Si nous ne sommes pas dans une « troisième guerre
mondiale » comme le dit Emmanuel Todd, aucune déclaration de guerre n’étant
intervenue, cependant, nous nous enfonçons dans la conflictualité mondiale. Il
en va de la guerre en Ukraine comme de l’état des « marchés » où
jusqu’à présent tout le monde est d’accord pour que rien ne se fracasse, aucune
puissance ne voulant pas assumer les dommages collatéraux et peut-être ne sachant
pas mesurer précisément les ondes de choc.

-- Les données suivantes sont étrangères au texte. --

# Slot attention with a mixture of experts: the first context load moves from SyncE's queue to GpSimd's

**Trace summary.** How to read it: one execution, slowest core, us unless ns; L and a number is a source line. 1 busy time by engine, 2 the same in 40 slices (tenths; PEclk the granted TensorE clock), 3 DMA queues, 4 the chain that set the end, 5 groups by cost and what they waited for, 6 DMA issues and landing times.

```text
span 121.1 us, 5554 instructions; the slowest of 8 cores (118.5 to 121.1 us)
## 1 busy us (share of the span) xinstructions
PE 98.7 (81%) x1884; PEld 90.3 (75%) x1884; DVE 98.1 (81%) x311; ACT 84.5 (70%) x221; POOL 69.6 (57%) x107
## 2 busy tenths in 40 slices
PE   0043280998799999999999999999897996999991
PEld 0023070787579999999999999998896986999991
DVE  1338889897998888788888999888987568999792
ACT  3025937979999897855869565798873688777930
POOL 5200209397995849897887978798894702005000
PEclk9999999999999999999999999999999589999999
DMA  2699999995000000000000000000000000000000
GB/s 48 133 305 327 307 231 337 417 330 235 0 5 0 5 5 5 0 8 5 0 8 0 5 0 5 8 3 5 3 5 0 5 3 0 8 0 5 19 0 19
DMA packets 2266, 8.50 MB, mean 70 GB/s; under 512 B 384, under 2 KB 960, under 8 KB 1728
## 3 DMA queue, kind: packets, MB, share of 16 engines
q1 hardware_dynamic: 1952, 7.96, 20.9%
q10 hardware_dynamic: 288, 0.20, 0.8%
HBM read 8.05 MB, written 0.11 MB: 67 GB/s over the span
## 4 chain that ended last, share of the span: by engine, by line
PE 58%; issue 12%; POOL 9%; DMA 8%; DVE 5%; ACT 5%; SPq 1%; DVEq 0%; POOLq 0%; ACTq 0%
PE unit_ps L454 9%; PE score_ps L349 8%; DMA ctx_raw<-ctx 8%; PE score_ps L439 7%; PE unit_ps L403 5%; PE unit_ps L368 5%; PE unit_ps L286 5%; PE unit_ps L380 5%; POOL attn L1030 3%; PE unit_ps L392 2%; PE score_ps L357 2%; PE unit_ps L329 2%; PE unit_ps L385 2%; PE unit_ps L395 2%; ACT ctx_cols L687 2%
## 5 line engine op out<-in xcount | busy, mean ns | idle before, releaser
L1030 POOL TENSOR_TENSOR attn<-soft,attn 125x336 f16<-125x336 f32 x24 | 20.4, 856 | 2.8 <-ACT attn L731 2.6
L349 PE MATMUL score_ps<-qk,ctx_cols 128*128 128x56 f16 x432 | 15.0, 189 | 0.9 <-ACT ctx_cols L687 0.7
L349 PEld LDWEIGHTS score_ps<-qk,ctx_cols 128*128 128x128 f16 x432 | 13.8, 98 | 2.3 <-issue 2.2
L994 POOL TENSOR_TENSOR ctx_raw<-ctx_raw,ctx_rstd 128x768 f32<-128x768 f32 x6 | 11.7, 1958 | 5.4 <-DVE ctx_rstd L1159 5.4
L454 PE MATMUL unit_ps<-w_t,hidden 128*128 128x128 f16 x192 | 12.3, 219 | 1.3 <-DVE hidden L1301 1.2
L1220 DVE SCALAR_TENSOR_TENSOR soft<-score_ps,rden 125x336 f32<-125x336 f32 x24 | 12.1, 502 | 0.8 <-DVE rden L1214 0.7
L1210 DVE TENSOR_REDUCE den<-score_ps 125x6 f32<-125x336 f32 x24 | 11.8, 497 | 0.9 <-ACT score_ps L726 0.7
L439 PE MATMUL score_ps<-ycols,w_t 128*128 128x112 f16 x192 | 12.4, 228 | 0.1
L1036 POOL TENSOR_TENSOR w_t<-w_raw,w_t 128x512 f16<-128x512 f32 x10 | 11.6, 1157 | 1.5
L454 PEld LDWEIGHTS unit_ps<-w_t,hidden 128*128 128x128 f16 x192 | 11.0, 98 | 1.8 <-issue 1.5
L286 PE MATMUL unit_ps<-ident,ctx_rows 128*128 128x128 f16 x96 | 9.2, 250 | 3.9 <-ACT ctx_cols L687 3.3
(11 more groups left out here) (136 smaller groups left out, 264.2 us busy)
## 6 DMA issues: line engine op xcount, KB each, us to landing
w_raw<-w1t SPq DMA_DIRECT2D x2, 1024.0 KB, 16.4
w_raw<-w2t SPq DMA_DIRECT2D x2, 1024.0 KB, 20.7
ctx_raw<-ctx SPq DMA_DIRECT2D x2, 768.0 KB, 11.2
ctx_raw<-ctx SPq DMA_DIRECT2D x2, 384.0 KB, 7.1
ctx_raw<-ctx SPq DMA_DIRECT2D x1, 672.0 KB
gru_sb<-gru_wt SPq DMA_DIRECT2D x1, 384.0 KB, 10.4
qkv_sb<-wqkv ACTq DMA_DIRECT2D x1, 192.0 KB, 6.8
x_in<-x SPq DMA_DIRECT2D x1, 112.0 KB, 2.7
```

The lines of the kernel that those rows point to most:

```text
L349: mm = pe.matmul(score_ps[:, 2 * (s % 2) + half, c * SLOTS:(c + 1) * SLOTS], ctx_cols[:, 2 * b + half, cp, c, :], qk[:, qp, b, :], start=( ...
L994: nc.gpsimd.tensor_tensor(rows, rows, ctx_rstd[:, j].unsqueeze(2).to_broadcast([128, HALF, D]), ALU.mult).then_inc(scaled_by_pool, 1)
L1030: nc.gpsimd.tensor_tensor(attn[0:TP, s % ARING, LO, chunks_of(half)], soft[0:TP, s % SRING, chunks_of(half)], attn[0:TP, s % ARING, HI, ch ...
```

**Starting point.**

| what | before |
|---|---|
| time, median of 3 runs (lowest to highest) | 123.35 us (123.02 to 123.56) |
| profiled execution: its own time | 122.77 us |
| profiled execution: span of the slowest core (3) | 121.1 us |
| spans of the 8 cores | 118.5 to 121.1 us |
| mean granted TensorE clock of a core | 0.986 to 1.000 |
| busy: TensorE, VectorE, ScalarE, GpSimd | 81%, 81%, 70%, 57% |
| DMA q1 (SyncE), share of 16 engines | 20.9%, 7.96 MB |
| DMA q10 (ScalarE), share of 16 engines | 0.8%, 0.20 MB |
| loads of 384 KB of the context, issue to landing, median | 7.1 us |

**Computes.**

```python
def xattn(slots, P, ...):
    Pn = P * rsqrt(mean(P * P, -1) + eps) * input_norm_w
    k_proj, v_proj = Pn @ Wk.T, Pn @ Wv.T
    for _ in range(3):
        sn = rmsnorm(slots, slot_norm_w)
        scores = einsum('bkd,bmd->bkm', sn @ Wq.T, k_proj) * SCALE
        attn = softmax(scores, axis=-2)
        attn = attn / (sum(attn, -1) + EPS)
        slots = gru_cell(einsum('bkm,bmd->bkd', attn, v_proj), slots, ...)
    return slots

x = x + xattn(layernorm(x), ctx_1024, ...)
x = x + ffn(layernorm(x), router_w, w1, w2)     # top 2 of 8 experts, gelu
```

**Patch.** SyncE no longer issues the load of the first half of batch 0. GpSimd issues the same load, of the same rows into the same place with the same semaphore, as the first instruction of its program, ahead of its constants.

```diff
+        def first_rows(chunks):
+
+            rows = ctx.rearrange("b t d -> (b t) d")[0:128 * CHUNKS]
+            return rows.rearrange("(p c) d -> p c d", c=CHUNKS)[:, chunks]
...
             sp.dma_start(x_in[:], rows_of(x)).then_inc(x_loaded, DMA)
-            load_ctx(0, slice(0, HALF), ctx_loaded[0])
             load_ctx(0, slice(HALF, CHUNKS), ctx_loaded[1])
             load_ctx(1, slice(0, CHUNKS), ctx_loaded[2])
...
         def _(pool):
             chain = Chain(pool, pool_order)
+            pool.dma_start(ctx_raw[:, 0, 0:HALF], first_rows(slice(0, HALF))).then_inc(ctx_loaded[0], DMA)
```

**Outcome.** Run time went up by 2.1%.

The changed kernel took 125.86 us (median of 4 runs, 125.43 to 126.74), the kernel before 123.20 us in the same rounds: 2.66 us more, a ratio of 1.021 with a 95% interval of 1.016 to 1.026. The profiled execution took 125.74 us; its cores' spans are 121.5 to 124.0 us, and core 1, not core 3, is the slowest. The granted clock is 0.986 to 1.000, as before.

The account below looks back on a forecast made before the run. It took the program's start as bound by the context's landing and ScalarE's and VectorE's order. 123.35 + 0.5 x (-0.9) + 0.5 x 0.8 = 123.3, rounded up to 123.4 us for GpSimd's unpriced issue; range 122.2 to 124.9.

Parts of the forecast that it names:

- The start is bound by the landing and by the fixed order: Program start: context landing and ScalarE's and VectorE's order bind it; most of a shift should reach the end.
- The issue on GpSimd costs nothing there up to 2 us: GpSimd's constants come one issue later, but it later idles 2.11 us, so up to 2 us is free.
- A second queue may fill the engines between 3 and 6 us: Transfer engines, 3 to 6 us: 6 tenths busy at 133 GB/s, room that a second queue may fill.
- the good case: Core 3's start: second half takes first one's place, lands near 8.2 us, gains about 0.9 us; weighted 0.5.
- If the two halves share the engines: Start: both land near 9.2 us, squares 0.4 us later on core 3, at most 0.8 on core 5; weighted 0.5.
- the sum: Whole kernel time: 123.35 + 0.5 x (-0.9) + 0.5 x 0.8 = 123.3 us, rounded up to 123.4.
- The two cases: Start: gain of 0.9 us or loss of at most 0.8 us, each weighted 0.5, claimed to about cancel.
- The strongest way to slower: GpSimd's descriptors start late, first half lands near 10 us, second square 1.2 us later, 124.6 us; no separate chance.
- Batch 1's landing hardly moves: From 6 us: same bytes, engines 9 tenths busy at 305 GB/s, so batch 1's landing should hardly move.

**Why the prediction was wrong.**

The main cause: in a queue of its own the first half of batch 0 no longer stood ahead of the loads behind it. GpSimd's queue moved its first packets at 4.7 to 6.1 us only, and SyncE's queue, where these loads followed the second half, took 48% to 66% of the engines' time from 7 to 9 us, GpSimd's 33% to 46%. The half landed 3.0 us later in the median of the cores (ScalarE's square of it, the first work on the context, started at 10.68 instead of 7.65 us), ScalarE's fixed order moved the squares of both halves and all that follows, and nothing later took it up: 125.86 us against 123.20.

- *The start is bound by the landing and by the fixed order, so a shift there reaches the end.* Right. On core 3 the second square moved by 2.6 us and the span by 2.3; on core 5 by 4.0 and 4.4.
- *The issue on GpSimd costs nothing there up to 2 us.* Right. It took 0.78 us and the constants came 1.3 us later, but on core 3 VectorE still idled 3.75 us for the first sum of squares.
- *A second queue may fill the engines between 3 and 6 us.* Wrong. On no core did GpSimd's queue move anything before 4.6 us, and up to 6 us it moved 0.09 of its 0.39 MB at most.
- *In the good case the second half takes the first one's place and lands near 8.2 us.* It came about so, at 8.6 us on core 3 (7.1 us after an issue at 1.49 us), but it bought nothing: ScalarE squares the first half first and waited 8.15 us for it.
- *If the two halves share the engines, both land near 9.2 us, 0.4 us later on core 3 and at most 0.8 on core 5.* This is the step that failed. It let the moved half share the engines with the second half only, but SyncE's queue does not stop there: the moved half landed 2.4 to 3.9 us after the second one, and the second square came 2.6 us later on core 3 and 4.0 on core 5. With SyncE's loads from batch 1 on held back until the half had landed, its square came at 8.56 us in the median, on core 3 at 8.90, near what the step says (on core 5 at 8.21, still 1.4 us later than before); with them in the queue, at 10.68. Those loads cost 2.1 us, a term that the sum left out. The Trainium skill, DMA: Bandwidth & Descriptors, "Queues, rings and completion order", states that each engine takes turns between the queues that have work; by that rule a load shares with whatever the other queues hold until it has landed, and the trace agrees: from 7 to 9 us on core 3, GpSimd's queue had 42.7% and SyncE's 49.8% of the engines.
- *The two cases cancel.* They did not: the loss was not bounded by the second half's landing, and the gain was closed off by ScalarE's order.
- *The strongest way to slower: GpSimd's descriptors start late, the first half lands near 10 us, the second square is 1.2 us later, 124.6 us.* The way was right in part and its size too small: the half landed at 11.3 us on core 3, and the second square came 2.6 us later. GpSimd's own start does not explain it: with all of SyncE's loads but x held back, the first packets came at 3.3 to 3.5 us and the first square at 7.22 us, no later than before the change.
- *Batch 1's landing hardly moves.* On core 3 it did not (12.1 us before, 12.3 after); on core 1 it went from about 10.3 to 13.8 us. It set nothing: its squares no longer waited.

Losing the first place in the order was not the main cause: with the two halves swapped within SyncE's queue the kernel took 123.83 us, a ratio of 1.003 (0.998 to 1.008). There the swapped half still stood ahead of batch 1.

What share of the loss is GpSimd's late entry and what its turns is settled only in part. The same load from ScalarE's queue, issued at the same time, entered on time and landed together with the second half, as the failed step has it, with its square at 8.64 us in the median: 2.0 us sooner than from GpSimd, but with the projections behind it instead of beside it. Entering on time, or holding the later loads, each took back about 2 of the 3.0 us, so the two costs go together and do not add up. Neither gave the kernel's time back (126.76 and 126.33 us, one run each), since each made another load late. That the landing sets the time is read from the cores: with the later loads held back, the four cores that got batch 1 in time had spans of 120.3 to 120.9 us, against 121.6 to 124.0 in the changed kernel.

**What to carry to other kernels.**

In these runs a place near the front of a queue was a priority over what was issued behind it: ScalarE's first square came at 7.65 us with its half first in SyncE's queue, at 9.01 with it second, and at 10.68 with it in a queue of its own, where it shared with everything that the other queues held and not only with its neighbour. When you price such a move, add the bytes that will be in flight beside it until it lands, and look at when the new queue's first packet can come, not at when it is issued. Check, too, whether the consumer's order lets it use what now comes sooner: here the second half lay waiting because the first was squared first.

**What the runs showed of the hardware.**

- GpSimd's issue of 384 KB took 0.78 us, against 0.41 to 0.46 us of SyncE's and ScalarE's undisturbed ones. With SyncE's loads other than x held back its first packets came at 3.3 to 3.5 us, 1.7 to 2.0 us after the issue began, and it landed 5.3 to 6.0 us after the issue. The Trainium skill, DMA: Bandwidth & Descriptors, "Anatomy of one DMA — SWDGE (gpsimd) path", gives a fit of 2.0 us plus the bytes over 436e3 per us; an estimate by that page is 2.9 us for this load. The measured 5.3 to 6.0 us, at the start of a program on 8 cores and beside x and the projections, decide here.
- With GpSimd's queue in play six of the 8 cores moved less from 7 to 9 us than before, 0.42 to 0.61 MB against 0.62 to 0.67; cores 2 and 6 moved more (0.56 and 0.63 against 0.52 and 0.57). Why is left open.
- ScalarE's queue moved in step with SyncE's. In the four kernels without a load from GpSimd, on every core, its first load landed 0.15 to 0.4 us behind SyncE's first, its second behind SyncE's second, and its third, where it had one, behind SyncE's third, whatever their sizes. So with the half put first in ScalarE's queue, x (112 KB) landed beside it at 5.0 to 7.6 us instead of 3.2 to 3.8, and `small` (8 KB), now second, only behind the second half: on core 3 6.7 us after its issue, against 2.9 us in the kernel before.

A la vérité chacune recule la ligne rouge, chacune fait
preuve d’une résilience mais jusqu’à quand ? L’Union européenne vient de
décider un dixième paquet de sanctions, les neufs précédents ayant eu peu de
succès, un peu comme si l’on versait dans un tonneau des Danaïdes de l’Ukraine,
elle-même, secouée par deux vagues anti-corruption qui chacune se rapproche de son
dirigeant et de son entourage. Les Ukrainiens attendent les chars à la façon du
film Le désert des Tartares car l’on sait bien que l’acheminement des engins
blindés, Léopard, Leclerc, Abraham, suppose des formations, des logistiques et
des approvisionnements spécifiques. Nous sommes donc dans une phase de
communication avec en toile de fond, « l’offensive du printemps » où
aurait lieu une grande bataille de chars, Berlin rêvant, qui sait, de venger
Koursk ? Le congrès américain vient à peine de débuter sa législature, le
Pentagone affiche son scepticisme sur la fuite en avant armée. Les événements
intérieurs américains seront à surveiller de près.

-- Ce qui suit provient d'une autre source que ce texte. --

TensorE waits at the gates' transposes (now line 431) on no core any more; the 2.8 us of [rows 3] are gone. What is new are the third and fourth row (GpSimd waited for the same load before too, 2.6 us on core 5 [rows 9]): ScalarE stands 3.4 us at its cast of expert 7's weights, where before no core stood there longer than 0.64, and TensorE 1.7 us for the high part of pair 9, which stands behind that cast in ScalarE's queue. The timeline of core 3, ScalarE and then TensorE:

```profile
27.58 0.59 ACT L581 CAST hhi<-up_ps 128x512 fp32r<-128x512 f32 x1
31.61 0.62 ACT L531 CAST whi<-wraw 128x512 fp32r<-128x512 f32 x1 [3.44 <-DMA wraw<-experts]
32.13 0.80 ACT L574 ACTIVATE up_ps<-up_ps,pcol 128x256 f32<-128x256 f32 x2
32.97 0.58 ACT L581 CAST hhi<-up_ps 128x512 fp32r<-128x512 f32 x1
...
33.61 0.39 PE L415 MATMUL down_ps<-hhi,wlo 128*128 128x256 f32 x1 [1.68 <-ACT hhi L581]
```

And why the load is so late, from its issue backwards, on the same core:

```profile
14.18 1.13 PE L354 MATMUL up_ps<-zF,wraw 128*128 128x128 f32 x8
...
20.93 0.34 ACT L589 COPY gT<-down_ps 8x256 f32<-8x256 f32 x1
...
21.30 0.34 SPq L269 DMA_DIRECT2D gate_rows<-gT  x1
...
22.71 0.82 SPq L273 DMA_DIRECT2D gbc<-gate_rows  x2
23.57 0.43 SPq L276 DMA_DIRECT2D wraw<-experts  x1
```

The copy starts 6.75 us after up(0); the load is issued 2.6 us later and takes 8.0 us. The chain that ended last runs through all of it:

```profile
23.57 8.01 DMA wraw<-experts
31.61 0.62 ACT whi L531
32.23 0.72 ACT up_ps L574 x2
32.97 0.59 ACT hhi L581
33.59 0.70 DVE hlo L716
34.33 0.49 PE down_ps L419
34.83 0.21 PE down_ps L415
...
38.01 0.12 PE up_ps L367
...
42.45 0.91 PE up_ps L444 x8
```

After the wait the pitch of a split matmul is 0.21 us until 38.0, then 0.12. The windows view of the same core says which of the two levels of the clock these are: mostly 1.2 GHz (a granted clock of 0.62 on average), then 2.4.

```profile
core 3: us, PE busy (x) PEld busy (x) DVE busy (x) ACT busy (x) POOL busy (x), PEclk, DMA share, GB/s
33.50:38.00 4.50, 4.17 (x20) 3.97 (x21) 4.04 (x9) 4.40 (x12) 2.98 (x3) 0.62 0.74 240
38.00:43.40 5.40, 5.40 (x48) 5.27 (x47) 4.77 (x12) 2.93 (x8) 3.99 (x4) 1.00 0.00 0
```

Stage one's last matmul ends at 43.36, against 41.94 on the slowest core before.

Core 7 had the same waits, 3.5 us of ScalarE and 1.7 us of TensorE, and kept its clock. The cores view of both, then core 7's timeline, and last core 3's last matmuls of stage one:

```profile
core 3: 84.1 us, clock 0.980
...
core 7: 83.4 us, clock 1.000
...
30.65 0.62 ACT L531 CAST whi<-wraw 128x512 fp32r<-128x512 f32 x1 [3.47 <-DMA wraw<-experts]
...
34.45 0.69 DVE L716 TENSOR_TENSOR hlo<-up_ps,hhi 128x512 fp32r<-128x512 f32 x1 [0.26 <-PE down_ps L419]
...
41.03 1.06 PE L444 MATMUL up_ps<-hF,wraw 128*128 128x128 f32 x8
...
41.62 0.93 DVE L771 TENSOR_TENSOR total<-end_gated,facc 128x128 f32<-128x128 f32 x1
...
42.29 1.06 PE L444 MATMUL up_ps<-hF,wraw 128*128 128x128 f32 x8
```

Dans un monde globalisé et interdépendant, se développent des
alternatives qui souhaiteraient être à la fois protectionnistes et « mondialisantes ».

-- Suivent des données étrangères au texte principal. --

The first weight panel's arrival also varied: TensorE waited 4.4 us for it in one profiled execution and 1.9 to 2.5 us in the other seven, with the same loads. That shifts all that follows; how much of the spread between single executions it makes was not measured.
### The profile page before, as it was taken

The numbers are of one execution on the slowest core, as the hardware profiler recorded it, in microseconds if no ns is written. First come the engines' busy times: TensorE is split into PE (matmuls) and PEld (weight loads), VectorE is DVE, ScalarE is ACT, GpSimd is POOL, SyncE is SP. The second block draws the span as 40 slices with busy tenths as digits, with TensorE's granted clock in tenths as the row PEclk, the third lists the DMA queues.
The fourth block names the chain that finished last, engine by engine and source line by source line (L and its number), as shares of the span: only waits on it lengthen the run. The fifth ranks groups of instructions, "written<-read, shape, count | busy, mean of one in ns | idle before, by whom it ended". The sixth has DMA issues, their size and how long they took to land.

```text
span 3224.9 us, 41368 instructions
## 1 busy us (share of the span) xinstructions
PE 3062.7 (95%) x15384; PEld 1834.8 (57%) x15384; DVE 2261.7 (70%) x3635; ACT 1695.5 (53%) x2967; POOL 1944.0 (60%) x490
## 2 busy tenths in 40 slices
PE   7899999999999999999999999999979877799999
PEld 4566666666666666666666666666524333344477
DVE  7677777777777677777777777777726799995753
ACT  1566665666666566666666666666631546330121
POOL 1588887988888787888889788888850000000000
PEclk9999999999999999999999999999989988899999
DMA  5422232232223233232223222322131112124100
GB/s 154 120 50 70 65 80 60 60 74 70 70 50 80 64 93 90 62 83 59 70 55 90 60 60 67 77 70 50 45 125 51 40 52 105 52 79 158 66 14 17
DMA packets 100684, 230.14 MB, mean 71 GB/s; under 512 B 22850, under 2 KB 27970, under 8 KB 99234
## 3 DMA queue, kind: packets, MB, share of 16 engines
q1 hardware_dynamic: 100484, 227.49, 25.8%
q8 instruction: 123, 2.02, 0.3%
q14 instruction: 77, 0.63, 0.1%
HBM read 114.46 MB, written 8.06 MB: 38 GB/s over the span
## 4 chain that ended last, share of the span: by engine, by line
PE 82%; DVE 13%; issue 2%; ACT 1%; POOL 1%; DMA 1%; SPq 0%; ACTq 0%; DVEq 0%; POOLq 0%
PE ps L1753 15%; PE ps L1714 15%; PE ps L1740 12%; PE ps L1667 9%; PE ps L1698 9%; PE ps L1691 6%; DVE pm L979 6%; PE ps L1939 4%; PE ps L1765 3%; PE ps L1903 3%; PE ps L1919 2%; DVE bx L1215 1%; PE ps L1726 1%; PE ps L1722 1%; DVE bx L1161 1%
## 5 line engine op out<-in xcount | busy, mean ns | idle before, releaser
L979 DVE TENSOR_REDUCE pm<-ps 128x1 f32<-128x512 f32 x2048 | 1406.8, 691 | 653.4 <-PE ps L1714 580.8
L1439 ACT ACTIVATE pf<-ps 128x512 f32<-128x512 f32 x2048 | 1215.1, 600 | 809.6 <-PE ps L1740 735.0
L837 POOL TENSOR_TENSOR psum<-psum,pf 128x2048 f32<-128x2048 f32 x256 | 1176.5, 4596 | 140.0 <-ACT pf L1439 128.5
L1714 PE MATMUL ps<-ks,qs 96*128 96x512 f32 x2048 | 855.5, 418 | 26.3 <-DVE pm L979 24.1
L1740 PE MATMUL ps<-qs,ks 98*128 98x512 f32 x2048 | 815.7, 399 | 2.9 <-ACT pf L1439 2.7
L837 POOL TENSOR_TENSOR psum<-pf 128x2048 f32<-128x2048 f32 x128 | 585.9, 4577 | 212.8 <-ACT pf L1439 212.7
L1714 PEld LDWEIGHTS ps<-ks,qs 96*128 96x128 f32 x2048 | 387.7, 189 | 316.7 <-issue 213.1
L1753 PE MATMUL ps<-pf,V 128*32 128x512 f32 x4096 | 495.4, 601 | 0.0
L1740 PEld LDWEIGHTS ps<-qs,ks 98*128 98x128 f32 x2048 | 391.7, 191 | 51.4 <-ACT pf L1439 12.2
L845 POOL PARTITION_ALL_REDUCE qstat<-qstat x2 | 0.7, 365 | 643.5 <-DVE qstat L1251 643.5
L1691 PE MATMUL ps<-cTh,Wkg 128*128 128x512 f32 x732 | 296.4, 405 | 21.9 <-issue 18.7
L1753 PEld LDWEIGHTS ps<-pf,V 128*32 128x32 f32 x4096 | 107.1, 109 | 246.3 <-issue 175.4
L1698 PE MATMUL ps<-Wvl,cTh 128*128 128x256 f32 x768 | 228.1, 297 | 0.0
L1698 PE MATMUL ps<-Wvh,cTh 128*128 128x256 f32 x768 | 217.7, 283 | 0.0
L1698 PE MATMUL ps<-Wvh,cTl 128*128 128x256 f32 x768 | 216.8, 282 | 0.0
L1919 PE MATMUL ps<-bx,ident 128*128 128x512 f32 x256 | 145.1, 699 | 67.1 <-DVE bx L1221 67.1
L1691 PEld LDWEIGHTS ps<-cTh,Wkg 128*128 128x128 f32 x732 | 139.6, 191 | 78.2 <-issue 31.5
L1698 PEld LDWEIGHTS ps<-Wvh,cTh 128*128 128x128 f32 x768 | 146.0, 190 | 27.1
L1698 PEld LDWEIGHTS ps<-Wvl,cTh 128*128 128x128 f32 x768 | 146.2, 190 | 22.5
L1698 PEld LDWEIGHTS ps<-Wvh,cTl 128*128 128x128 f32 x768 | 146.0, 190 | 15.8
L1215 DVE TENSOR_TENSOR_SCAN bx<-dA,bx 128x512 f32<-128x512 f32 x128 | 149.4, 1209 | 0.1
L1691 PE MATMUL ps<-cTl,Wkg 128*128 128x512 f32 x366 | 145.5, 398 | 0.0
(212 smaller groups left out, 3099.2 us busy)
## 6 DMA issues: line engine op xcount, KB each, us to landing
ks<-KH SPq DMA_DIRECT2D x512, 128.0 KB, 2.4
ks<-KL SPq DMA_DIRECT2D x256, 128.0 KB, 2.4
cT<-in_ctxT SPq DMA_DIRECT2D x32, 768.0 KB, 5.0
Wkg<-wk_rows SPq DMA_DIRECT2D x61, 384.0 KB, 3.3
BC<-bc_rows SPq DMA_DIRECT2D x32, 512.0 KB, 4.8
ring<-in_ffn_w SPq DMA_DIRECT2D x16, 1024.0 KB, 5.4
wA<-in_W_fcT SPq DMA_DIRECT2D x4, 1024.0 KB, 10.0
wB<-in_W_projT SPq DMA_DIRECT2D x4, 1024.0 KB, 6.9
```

Ainsi avec, les BRICS qui forment une ligne intercontinental (Asie, Afrique, Amérique
du Sud) avec à la clés une monnaie et un espace mercantile parallèlement au dollar,
de son côté l’Organisation de Shanghai voudrait être structure harmonieuse asiatique
où la Chine jouerait un rôle stabilisant. On remarquera que l’Asie ne songe pas
encore à définir une alliance militaire commune, seuls les États-Unis veulent
étendre leur Otan.
Hier, je regardais le sommet de l’APEC, tenu récemment en Thaïlande.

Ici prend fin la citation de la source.